• What is required
Check the lines of the listing below for the word "residual", and state only how many have it.

• Input

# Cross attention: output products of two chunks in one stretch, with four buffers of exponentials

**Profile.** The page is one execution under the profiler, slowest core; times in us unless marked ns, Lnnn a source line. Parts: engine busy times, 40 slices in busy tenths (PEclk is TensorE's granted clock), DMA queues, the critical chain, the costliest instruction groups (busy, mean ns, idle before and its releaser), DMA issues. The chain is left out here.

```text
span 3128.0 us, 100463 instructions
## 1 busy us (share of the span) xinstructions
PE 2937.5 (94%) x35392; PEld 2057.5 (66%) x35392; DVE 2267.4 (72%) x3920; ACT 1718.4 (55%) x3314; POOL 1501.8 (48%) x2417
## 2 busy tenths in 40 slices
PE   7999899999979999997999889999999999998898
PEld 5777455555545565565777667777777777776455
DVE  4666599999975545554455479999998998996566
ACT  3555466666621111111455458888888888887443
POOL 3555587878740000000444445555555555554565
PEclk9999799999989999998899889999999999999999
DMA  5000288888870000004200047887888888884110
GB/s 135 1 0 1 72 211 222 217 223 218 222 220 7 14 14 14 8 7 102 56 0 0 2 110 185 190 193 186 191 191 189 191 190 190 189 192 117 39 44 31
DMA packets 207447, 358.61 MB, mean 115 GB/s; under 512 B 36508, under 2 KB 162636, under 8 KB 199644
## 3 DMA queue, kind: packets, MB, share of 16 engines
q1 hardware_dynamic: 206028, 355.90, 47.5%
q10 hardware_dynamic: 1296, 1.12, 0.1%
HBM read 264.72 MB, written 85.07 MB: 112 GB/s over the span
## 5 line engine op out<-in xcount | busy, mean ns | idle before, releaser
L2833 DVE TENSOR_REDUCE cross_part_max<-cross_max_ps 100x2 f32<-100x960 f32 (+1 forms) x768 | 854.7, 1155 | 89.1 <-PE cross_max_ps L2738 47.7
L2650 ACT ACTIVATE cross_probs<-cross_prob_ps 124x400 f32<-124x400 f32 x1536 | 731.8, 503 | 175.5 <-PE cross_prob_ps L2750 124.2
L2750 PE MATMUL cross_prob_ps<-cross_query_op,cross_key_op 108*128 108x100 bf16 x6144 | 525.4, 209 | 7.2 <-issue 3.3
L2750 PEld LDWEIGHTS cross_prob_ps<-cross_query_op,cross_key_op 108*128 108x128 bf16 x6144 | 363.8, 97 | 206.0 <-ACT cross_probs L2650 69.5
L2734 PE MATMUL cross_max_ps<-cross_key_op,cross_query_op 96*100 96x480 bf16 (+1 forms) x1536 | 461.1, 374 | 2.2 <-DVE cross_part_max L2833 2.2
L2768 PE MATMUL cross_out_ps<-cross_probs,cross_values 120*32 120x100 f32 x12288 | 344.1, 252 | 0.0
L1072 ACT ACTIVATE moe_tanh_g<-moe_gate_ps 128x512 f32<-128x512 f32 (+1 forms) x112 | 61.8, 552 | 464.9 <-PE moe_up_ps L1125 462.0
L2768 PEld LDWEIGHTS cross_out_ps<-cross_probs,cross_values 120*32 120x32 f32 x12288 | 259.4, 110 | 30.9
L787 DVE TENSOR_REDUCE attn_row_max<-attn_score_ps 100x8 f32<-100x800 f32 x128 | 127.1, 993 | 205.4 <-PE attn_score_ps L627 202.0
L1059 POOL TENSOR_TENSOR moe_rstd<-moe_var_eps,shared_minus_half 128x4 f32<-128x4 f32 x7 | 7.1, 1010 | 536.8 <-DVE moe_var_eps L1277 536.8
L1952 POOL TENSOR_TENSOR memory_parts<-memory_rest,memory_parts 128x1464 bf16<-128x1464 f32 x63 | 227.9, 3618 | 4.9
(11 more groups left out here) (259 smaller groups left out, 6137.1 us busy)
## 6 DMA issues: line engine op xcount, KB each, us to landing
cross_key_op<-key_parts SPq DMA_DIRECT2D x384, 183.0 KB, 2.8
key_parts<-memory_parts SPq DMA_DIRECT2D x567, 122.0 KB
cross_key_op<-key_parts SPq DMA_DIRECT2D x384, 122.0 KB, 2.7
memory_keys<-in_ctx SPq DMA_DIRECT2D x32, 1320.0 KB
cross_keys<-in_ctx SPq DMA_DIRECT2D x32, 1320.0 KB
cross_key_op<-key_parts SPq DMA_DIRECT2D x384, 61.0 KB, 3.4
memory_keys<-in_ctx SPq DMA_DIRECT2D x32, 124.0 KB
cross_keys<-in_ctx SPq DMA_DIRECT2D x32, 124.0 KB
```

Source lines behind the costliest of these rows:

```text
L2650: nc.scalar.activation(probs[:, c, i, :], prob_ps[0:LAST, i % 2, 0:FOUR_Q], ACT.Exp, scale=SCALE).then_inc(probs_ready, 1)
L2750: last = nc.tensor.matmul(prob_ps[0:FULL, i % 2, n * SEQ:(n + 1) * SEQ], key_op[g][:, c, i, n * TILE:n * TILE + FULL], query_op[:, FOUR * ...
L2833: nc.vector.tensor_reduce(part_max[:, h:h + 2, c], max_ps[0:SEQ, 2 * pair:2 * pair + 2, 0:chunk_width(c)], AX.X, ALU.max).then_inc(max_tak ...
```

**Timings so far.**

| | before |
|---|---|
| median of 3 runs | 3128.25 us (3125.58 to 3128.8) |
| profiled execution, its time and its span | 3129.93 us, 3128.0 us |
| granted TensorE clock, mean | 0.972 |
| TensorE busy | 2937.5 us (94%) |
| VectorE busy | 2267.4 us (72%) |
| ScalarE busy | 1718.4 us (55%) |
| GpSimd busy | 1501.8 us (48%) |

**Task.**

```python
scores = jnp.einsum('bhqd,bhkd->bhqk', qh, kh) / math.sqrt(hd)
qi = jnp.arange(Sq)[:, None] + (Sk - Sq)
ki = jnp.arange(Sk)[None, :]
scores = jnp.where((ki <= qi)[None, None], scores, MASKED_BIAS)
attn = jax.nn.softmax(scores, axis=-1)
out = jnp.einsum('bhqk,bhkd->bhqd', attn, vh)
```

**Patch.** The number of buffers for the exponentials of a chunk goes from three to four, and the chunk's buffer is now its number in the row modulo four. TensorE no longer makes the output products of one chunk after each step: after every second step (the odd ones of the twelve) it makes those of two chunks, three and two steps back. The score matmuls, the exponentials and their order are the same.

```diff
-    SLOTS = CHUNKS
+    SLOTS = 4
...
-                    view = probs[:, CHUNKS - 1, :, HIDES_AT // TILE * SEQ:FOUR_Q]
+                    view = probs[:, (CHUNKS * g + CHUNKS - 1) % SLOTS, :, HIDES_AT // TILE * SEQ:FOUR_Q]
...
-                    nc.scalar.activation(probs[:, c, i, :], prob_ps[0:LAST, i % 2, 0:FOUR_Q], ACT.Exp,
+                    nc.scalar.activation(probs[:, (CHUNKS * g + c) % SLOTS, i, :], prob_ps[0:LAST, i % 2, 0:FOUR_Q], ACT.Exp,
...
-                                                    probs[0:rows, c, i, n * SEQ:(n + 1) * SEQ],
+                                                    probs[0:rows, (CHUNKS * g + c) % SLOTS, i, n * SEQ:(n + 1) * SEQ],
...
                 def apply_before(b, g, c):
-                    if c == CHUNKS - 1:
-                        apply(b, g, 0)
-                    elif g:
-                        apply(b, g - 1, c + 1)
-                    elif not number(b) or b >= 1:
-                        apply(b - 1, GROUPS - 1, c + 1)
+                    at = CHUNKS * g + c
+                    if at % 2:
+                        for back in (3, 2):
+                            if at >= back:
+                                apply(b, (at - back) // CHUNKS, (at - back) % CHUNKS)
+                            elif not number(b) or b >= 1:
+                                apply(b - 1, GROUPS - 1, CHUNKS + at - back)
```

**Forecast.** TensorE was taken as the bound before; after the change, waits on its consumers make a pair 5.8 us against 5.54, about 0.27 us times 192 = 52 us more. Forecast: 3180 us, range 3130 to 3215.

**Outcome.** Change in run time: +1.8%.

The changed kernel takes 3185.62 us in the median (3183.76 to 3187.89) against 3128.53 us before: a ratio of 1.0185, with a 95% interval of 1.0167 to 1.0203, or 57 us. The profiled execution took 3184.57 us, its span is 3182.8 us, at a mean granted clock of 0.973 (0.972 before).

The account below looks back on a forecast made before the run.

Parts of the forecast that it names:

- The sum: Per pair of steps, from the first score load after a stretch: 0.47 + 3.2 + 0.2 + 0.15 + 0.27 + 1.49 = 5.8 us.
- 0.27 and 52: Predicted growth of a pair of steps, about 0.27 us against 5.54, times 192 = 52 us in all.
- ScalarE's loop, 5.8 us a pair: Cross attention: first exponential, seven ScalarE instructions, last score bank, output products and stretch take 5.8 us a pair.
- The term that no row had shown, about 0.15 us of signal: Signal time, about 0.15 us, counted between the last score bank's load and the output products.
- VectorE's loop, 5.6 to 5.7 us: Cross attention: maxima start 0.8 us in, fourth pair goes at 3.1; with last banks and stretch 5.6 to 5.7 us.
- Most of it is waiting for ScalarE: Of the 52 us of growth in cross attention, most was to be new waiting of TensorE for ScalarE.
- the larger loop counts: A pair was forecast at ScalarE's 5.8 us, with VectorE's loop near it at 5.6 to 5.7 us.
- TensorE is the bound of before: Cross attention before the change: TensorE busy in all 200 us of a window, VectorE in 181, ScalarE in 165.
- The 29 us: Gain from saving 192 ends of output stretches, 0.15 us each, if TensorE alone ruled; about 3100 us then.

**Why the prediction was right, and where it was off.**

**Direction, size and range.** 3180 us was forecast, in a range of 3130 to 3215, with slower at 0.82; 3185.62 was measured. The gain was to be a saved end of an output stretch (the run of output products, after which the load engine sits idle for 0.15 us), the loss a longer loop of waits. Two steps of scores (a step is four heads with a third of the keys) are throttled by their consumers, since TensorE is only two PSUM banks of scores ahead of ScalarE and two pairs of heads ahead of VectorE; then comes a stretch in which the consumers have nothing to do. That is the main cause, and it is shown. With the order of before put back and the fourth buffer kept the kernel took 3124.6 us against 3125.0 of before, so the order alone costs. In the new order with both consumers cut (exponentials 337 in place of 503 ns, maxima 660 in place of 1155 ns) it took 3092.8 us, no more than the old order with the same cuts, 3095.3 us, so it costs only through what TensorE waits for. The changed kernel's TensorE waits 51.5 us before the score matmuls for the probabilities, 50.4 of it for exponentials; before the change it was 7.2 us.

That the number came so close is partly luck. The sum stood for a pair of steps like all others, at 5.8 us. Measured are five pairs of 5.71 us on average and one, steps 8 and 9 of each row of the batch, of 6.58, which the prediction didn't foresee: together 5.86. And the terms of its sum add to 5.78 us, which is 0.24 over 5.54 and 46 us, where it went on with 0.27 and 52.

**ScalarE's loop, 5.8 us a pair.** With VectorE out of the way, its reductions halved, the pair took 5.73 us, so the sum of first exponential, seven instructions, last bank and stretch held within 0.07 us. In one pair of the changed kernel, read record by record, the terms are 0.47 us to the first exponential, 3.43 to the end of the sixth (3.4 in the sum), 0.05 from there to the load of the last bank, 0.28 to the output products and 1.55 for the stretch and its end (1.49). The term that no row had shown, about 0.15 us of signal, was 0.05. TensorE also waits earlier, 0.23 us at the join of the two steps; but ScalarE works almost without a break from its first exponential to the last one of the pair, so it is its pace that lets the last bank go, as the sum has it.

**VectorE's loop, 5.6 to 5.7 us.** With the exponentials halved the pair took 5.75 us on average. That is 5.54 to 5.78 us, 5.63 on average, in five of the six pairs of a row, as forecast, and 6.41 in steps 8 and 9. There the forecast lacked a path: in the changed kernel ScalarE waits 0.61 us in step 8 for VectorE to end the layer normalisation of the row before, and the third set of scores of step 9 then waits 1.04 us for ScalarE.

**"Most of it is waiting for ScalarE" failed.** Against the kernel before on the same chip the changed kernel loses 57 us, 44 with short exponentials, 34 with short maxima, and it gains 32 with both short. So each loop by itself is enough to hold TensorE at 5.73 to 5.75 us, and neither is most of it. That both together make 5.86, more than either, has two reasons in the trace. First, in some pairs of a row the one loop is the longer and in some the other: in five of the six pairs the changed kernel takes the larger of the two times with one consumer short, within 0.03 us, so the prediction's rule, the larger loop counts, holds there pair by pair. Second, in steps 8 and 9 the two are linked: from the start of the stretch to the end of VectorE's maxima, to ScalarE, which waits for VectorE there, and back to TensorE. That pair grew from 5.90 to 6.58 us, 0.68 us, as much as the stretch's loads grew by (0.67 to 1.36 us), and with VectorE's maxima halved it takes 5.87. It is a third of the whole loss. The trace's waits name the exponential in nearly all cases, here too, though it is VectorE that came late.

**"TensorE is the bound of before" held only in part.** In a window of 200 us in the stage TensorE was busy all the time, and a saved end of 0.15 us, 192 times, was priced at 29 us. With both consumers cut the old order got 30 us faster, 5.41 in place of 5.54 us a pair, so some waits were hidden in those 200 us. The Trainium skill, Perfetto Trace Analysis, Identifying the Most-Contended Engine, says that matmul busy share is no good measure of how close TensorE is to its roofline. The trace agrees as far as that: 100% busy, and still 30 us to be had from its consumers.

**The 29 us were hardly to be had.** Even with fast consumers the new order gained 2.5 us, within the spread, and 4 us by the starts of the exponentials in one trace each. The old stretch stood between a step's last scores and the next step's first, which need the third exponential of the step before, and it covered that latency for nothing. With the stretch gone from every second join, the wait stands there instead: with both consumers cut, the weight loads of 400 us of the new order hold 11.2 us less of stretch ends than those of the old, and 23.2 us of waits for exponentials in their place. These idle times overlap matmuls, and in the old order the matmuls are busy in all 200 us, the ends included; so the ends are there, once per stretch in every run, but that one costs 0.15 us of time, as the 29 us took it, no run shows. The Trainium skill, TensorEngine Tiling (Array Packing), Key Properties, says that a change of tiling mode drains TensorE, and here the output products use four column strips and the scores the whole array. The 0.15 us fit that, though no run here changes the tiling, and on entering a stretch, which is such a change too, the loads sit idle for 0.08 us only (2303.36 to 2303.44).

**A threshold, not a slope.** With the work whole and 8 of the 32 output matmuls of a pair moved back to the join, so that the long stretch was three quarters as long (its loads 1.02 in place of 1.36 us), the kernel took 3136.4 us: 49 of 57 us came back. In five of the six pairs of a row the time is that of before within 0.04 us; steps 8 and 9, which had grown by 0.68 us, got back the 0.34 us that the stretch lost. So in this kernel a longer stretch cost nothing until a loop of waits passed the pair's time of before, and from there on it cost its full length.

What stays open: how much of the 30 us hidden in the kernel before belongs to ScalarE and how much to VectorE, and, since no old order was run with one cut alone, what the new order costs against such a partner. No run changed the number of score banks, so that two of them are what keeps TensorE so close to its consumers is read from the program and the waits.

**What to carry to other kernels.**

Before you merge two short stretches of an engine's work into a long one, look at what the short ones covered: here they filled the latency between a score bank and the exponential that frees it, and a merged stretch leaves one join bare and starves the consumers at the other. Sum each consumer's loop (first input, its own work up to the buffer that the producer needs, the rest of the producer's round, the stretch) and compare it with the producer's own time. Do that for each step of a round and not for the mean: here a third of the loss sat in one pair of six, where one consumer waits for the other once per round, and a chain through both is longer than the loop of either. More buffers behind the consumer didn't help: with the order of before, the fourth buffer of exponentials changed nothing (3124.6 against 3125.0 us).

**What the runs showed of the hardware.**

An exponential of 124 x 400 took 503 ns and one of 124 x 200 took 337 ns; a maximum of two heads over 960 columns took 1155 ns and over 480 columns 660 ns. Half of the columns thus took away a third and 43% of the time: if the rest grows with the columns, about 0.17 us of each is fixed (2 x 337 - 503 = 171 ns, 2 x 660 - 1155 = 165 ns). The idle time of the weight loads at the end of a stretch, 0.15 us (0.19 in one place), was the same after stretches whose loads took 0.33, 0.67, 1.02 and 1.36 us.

---

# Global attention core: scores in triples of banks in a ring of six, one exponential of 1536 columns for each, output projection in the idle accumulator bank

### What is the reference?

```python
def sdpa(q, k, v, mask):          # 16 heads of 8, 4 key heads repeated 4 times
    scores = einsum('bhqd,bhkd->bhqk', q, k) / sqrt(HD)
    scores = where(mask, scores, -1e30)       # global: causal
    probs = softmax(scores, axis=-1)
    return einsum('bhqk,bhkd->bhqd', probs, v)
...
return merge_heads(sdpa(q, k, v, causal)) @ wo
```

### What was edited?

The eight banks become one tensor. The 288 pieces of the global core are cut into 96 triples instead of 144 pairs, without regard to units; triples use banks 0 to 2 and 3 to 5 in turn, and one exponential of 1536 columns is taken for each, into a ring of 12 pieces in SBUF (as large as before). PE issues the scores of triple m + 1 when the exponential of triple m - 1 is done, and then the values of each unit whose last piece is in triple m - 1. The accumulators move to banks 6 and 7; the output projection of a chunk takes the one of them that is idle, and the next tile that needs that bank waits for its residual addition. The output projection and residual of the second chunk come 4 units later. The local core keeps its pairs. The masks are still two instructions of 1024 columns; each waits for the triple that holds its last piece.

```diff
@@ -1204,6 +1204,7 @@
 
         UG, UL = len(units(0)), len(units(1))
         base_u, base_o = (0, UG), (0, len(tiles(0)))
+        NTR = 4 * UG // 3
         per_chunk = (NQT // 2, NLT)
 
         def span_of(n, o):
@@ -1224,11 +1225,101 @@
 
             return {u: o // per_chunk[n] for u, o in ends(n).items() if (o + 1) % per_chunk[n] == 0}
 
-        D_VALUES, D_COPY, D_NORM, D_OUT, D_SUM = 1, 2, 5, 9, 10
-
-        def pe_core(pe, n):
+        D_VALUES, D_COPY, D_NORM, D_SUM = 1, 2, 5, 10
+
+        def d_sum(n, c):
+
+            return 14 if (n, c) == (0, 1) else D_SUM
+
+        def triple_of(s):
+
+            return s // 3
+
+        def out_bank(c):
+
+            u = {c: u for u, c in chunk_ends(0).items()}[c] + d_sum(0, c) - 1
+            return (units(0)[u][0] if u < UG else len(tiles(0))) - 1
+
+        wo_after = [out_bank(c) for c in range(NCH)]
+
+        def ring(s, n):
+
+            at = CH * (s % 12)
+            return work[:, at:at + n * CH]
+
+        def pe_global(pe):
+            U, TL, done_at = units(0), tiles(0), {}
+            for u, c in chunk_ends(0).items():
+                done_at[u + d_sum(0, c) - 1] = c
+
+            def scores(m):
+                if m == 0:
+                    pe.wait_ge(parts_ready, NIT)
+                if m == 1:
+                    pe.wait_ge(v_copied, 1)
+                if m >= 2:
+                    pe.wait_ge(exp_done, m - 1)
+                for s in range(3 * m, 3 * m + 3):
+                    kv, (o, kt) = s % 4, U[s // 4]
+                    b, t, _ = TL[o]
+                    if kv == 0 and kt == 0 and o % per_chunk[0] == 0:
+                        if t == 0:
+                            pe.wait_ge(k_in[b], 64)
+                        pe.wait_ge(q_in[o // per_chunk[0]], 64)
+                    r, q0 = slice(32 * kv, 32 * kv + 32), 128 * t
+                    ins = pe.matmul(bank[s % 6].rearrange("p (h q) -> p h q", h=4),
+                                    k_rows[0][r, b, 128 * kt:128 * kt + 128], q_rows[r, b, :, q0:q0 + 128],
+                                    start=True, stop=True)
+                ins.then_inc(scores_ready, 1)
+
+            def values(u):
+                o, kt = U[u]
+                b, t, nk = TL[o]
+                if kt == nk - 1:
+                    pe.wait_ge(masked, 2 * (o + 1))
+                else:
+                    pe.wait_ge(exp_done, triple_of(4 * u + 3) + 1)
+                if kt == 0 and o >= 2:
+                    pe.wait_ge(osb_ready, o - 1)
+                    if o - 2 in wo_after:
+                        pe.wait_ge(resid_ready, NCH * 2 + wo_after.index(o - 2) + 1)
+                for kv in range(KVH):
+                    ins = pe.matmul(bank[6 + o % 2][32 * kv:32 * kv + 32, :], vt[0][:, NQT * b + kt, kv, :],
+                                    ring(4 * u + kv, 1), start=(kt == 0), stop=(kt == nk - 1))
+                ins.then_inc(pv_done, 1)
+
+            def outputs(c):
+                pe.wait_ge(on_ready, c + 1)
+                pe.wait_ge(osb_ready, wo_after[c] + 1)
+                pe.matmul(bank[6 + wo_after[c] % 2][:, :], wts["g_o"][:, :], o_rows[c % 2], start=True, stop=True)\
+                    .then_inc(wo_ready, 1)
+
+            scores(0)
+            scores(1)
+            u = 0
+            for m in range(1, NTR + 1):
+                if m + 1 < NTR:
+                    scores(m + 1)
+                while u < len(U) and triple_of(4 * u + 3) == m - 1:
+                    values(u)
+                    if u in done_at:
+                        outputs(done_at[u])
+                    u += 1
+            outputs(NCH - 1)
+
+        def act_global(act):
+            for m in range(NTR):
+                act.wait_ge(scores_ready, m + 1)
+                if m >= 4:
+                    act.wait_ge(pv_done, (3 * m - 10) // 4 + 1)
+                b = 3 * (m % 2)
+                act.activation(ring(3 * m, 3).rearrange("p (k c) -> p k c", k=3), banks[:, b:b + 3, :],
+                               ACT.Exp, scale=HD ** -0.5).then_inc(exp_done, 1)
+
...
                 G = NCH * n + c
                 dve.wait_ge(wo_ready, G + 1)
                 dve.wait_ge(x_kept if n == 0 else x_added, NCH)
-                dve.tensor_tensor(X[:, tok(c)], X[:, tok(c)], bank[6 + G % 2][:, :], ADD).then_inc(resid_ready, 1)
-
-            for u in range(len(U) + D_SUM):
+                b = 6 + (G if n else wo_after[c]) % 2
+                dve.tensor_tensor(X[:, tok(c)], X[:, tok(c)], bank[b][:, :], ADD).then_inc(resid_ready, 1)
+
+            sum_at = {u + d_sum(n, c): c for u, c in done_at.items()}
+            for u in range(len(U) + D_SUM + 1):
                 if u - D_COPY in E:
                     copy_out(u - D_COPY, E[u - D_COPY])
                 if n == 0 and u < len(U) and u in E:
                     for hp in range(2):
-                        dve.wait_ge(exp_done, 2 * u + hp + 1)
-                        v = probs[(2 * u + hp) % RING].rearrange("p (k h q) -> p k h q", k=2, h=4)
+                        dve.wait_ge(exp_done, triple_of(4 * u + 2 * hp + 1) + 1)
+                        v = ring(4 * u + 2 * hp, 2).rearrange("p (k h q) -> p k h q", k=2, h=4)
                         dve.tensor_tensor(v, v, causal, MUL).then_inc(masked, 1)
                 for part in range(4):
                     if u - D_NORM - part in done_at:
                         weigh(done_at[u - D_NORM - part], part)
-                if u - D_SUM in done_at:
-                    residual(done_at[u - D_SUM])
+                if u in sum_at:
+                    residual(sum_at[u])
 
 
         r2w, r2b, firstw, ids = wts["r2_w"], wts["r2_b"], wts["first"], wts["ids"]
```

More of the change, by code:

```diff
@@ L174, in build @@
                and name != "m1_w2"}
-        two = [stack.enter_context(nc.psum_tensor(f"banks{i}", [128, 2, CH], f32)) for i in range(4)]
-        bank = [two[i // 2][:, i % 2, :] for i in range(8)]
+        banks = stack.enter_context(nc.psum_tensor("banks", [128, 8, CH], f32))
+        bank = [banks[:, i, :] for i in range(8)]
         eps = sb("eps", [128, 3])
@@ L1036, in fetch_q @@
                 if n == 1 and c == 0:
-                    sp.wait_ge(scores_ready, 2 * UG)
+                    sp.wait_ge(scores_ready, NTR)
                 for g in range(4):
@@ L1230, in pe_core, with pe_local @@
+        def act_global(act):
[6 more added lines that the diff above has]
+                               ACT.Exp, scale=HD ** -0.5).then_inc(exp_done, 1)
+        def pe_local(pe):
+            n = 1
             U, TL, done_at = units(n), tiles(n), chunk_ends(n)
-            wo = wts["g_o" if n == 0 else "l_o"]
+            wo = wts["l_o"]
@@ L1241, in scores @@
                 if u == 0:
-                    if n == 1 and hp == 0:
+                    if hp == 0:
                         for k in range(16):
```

• Answer for this exercise
3